TASK STATEMENT –
Search the entries for the word "Fori". Copy each line in which it is found.

RECORDS SUPPLIED –
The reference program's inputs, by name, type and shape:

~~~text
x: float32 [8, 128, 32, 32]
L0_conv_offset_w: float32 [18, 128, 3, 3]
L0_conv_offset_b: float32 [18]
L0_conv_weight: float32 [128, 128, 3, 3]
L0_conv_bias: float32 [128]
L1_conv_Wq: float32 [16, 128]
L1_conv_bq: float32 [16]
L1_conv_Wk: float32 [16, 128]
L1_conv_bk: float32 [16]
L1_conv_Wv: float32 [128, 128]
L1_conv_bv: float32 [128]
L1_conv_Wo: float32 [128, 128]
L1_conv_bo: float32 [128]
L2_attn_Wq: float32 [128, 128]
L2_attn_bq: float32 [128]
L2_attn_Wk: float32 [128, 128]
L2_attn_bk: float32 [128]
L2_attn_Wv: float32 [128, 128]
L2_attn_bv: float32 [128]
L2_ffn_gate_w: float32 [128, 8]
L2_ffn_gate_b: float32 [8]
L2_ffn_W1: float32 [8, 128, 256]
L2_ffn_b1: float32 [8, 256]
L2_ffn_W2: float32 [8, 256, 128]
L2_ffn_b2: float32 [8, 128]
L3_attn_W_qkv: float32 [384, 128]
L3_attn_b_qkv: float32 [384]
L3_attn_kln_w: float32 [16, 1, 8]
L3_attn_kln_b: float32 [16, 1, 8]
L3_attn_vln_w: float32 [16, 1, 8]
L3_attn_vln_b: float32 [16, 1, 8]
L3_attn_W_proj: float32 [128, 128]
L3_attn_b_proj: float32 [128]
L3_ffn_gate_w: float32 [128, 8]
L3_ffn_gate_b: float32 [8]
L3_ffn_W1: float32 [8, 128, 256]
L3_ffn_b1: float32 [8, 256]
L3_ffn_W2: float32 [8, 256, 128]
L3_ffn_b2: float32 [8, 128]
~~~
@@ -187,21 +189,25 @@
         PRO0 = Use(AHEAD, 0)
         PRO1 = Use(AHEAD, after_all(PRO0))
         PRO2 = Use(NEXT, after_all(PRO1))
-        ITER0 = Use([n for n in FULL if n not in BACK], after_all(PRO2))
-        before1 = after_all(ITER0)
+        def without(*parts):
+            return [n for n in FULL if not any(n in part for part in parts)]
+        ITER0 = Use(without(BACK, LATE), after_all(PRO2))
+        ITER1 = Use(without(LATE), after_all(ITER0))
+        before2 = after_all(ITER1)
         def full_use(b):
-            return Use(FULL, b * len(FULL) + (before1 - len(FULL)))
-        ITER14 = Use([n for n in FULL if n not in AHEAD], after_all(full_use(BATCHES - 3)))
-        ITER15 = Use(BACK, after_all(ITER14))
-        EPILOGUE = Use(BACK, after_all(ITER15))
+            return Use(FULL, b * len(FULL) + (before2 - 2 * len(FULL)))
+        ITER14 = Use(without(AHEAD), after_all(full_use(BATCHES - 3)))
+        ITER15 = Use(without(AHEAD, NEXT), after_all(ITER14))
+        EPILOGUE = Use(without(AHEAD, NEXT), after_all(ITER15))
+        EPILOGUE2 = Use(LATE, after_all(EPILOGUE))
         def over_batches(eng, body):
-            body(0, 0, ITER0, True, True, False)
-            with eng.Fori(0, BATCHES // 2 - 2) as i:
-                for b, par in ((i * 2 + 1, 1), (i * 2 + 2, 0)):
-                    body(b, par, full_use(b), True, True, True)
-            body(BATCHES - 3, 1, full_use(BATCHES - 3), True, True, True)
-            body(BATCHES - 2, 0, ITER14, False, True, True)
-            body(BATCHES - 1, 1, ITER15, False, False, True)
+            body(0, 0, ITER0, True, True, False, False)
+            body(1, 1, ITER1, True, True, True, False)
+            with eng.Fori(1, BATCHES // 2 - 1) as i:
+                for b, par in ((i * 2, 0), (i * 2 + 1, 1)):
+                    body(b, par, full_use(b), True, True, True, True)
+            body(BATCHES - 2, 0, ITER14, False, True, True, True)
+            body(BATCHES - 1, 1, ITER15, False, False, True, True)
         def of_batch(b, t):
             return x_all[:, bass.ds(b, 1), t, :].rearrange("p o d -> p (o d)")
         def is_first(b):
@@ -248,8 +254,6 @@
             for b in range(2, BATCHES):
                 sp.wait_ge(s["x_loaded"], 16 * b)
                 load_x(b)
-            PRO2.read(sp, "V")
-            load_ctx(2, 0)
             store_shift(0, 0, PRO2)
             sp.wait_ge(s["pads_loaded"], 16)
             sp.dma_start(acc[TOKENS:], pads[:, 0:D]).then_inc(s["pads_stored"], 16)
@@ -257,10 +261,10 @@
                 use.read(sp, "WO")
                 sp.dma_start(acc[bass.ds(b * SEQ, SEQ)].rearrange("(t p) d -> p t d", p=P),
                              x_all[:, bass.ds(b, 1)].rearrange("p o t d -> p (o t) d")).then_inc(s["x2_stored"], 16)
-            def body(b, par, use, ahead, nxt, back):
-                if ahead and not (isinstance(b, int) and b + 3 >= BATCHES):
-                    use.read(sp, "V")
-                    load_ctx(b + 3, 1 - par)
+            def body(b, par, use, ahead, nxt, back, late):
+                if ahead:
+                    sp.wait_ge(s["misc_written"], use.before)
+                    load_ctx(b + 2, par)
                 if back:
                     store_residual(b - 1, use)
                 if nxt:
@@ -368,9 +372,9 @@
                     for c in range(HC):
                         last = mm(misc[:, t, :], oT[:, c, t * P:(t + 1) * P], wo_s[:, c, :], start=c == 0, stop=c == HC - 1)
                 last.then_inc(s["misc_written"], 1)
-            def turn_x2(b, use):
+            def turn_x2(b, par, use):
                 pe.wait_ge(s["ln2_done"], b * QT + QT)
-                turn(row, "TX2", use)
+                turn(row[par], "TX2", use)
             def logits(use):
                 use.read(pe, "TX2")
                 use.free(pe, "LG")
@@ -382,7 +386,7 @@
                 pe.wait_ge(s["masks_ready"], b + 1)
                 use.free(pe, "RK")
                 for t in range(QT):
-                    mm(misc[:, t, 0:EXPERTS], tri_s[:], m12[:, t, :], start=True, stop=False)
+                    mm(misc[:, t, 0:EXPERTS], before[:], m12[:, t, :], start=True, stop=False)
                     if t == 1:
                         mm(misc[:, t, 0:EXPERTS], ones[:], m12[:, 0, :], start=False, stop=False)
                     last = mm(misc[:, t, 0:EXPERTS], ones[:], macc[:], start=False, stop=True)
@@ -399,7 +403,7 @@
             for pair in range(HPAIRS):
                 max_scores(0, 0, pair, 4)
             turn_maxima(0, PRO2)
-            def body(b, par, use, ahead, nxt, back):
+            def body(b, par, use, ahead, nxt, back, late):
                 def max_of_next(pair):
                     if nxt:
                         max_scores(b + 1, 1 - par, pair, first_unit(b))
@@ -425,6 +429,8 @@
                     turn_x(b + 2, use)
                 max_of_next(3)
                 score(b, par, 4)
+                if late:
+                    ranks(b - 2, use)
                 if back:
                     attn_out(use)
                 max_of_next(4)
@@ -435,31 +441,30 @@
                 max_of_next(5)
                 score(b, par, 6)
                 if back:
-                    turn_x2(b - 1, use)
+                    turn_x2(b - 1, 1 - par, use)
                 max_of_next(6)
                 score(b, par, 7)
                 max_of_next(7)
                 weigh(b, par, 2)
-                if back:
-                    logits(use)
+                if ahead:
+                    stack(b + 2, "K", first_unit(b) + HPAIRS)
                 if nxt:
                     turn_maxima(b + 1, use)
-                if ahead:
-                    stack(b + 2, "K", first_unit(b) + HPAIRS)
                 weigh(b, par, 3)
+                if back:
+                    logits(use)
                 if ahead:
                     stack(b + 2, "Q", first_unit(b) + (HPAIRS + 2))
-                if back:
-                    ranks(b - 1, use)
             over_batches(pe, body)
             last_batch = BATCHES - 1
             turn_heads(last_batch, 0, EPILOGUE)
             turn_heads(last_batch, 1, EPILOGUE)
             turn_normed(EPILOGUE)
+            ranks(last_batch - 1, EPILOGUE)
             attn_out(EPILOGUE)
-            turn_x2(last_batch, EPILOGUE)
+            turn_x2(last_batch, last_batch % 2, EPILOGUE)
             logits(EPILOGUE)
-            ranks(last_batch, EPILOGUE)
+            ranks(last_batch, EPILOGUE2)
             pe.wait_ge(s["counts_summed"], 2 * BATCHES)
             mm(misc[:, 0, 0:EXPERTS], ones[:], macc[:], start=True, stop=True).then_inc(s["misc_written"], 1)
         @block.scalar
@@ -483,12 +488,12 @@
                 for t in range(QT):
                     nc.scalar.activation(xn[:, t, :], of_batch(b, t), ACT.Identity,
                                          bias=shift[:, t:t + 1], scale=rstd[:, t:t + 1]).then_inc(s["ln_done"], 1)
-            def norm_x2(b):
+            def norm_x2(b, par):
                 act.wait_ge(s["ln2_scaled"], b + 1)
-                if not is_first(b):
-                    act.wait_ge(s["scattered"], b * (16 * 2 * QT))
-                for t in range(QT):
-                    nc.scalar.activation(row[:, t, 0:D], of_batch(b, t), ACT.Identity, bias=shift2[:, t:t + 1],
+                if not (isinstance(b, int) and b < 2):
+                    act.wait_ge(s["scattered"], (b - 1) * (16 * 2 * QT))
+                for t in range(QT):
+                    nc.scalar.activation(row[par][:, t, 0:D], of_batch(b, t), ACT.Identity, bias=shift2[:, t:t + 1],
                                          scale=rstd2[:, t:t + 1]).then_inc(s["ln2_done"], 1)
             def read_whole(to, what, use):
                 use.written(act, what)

RESPONSE –
-            with eng.Fori(0, BATCHES // 2 - 2) as i:
+            with eng.Fori(1, BATCHES // 2 - 1) as i:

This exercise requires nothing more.